Tuesday, August 21, 2007

All of my children are in school and I am full force in the PTA for Andrew, and Madison's school. I am fighting a sinus infection along with a three yr old that hid under the bed today because he was sad Boomer (our shih-tzu) would be lonely. I had to carry him into school today- late which I hate being late, and he didn't want to wear his shoes and so that was a battle also. I have stopped screaming at my children in the car that if they didn't stay in their seat the police were going to take Mommy to jail after my 5 yr. olds response was not of sadness but a "that doesn't sound like a bad idea" kind of statement! I realized they had called my bluff and I had lost the battle. Well the last couple of weeks have been insanity!! Starting with the Welcome Breakfast for the Teachers, Meet the Teacher day, Curriculum night, ending with a picnic on Thursday!! I will from now on appreciate these events more when I go to them because I now understand that there are people putting everything they have into these events, and good or bad they have sacrificed time with their kids which is what they are ultimately doing it for and instead of watching that extra TV show with the spouse they are double checking price and volunteer lists. A lot of hard work goes into these events!! I don't care if my kids remember every event I just want them to remember I was there and I cared enough to be part of it. Our society is so busy that we have lost that urge to slow down and enjoy our children. I don't do it often enough!I was so excited about Andrew going to Kindergarten that when I actually walked him to class I realized I needed a muffin to at the BOO HOO breakfast I was hosting!! I enjoy the PTA and volunteering, it is keeping me out of bed, showered, with make-up on, and that is a good thing!!

Sunday, August 12, 2007

It's My Birthday

Well today, I turned 28. I am settled and believe that 28 is definitely going to be better than 27! If you know me at all you understand that this year is can I say it worth forgetting? Since I had Savannah and then ultimately she died I have lived in a worse case scenario lifestyle for the most part, and keep myself as busy as possible.
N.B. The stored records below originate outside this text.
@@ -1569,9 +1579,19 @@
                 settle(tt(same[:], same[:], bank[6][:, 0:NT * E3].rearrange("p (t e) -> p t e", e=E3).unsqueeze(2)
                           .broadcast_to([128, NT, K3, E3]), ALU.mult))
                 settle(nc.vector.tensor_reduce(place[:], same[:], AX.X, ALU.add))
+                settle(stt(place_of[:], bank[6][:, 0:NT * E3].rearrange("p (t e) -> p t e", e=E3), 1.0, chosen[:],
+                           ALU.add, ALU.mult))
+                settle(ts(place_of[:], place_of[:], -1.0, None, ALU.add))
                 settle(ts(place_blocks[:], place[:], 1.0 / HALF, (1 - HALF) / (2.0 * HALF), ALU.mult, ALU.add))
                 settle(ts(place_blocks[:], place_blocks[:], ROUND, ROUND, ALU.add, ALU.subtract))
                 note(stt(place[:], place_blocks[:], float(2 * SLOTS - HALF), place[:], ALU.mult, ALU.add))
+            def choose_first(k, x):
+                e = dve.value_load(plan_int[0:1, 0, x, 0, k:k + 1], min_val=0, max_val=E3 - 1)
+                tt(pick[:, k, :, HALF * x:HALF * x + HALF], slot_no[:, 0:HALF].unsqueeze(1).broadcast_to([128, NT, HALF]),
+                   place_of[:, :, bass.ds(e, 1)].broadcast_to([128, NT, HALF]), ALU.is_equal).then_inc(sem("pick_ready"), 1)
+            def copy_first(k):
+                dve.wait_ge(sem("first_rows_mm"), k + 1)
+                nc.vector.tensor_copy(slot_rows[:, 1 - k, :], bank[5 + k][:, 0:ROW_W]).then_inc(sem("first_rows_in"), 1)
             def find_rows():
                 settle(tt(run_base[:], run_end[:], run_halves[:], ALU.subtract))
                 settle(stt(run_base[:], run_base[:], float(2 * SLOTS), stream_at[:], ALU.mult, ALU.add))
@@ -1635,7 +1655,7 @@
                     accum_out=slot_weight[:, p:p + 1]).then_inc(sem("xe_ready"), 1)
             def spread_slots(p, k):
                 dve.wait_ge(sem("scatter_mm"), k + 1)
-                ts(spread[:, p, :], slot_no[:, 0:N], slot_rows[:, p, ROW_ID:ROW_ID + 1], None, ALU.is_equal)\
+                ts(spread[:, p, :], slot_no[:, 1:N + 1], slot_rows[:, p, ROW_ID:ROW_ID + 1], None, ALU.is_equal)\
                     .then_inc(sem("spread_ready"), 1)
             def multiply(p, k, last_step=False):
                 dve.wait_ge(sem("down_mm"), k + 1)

Most days are really good- others I am not a true functioning member of society. Ha! Ha! We have worked really hard to maintain our sanity even when some of our "friends" tell people we have gone off the deep end. What exactly is the deep end and do they really have room or freedom to talk? Anyway! I have sat down a made a list of all the bad and good things that have happened to me this year so as you read all the good things know that I am praising God everyday for the good things and struggling to get past the bad. It has been a good birthday and it kind of felt like I was making New Year's resolutions the whole time. I choose life. I choose to get out of bed and color with my kids, I am choosing to cook. LOL I am choosing to love my husband with all of his faults. I am choosing to try as hard as I can to be the best wife for him. I choose my children. It has all been bittersweet. I miss her and I am often a little jealous of little babies in their little swimmers and intertubes. I long for that. Its the little things. Spf 60 suntan lotion, little summer dresses. I see her carseat all the time- Pink plaid with a daisy where her head would rest. Oh Lord! How my heart hurts and I am so thankful at the same time.

Bad -
Loss of Savannah -
Dirty house -
Lawn that needs to be mowed -
Fights with family
-
Good
My family is still together
My house will eventually be clean
Choosing to make new friends
Knowing we are not crazy
I am happy with myself
I love my church
I have a new hobby in the PTA LOL!!
God has provided new and existing wonderful friends that have taught me how real friends should act. I don't need to be around the people I used to hang around with. Sadly, they were let downs, and I choose not to be who I was anymore.
I am truly grateful for my family. What a gift from God my parents have been, and our pastor Larry and his wife Cindy who have loved us at our worst and lowest. Who treat us like their own children. We are a Grateful people.....
I believe the way that we have handled ourselves this year after the loss of our daughter has been the way God has wanted us to, and we will either be vindicated or justified in the end. So, frankly the people who think we are wrong can mind their business. We are doing the best we can with the lot that was handed to us. Some might not understand why I am writing what I am writing others will, but as God as might witness I will survive this.